-- Material to process follows --
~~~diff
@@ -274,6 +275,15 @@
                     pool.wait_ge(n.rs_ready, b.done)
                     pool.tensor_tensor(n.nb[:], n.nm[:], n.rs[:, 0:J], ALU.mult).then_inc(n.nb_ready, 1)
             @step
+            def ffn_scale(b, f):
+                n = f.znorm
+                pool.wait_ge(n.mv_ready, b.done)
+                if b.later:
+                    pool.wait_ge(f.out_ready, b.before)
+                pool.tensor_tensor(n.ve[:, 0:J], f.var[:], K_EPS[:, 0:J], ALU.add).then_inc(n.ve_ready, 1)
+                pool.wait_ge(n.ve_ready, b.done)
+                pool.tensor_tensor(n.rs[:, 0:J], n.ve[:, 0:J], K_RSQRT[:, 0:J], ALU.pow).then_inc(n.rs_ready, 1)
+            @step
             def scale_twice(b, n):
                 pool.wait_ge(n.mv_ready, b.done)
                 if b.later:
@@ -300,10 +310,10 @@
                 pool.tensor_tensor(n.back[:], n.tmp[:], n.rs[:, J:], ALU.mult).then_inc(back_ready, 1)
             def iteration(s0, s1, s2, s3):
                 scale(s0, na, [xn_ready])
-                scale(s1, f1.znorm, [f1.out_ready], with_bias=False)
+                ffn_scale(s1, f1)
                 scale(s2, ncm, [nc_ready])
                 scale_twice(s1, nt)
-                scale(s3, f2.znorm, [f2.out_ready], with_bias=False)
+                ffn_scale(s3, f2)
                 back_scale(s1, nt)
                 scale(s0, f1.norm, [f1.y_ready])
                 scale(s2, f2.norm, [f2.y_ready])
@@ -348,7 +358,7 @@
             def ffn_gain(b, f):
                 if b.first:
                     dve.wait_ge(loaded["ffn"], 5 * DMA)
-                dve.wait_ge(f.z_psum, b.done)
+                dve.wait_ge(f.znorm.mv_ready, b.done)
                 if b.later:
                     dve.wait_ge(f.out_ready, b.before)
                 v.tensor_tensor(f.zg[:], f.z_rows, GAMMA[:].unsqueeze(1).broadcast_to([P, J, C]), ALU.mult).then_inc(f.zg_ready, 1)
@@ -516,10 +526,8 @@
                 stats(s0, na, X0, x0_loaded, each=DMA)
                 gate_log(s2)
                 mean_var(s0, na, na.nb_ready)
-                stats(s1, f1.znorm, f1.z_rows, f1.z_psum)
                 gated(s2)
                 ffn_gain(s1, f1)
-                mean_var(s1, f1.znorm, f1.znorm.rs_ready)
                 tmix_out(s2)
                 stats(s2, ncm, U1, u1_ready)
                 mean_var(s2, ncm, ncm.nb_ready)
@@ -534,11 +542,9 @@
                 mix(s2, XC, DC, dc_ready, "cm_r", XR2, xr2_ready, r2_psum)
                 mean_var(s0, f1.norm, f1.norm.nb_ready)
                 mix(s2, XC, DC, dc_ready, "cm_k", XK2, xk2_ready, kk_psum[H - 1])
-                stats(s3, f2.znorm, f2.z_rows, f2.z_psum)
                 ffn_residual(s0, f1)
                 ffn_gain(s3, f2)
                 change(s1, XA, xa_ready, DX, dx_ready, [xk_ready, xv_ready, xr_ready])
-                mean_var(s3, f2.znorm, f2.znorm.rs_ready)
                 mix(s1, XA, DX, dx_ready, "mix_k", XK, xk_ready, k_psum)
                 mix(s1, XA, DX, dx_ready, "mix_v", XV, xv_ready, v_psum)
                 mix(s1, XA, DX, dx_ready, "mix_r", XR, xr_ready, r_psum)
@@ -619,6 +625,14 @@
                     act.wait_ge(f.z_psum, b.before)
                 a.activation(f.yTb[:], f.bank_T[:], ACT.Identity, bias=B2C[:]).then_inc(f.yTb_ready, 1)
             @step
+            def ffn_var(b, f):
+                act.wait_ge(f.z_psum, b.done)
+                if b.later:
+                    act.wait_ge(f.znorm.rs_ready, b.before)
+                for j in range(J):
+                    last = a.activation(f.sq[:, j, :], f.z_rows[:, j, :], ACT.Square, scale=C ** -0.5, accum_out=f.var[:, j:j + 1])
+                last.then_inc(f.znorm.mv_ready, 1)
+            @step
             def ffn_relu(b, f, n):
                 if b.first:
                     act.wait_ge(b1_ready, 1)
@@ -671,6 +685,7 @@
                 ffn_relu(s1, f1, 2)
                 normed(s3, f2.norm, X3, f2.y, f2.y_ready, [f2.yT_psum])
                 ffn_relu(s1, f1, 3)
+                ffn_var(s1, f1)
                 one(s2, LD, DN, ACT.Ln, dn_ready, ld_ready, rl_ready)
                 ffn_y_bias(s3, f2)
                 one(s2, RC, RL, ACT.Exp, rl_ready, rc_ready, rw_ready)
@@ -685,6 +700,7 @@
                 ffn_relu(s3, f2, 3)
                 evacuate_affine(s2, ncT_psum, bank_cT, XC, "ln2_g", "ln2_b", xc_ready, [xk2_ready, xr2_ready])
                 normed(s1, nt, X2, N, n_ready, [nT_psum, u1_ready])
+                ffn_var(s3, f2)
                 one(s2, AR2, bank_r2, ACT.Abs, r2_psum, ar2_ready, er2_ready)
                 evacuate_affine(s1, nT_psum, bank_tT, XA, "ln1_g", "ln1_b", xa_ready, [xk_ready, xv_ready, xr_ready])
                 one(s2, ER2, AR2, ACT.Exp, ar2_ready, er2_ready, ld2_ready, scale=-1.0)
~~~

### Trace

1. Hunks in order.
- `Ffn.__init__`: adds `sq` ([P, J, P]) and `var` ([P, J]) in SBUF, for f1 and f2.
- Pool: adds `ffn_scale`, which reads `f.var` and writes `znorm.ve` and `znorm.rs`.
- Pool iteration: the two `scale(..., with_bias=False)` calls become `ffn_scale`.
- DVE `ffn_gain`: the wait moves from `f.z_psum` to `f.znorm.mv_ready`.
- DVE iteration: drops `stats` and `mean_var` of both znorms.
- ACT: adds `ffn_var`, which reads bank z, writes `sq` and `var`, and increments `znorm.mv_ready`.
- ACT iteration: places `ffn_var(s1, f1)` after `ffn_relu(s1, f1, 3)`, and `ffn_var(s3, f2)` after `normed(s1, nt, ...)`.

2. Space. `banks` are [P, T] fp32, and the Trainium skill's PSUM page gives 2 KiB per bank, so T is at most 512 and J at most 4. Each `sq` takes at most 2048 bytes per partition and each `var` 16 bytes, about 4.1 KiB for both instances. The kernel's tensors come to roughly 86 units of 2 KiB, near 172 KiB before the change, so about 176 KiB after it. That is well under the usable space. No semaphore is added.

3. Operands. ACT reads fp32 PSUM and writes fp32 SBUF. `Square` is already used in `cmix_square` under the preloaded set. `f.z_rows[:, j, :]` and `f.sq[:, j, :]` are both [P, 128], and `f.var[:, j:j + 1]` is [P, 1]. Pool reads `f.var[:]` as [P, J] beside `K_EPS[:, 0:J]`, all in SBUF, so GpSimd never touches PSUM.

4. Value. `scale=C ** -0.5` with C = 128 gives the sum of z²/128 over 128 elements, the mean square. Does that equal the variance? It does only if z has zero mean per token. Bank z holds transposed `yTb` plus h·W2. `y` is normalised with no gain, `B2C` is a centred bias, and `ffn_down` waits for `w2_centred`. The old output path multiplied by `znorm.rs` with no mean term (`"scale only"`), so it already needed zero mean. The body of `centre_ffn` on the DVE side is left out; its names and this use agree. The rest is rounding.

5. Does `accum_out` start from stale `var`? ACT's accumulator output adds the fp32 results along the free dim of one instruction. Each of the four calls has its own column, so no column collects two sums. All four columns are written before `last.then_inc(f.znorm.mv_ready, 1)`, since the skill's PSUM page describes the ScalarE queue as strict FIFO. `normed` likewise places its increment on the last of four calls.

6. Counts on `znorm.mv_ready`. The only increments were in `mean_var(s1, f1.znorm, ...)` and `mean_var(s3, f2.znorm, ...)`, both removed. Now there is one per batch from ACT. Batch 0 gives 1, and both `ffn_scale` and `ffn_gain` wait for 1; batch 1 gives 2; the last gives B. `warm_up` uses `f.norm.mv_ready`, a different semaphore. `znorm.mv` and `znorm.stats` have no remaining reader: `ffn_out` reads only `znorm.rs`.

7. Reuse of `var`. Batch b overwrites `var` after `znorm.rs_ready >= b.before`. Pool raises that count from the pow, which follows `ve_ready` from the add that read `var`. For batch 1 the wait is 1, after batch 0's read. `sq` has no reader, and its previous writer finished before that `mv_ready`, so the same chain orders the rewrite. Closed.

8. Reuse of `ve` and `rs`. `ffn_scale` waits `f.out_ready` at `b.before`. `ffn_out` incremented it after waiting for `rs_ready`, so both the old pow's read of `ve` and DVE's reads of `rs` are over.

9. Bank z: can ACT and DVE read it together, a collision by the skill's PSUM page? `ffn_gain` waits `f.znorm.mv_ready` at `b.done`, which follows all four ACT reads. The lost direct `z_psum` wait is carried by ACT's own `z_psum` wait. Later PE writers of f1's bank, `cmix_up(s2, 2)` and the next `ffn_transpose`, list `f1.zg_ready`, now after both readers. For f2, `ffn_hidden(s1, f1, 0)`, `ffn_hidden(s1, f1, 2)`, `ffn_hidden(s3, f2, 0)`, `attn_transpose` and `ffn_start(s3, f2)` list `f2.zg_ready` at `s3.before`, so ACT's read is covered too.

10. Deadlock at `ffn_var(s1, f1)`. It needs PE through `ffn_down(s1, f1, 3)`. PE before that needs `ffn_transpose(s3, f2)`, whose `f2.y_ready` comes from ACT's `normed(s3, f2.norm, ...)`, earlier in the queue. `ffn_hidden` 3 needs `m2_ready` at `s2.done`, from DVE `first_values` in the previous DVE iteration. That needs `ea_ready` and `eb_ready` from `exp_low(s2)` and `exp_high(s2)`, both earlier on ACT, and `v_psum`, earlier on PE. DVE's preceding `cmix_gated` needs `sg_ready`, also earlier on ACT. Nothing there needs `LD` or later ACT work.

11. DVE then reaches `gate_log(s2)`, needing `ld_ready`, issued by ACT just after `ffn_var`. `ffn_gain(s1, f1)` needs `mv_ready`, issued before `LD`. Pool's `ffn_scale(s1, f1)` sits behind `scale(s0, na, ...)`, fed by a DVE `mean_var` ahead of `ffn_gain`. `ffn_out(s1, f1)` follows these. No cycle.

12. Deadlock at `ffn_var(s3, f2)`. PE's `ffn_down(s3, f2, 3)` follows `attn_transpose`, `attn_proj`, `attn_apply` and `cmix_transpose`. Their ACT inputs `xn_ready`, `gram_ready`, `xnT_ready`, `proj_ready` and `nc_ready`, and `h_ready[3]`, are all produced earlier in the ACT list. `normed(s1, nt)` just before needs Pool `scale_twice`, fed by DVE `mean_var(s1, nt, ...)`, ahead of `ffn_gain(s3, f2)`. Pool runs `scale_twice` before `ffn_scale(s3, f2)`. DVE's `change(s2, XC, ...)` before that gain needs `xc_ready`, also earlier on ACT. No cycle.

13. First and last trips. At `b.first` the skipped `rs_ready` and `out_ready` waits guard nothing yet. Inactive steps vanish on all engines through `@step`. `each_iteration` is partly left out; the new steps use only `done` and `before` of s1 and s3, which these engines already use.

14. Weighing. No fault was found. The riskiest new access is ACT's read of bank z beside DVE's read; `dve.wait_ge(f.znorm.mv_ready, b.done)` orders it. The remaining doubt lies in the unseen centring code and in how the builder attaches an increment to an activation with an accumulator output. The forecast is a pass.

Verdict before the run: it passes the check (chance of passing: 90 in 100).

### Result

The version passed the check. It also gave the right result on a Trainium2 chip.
-- Material to process concluded --
■ **Problem details**: From the records above, copy only the lines starting with the line that holds "for f1 and f2." and going on through the line that holds "- Pool iteration: the", exactly as written.

■ **Final answer**:
- `Ffn.__init__`: adds `sq` ([P, J, P]) and `var` ([P, J]) in SBUF, for f1 and f2.
- Pool: adds `ffn_scale`, which reads `f.var` and writes `znorm.ve` and `znorm.rs`.
- Pool iteration: the two `scale(..., with_bias=False)` calls become `ffn_scale`.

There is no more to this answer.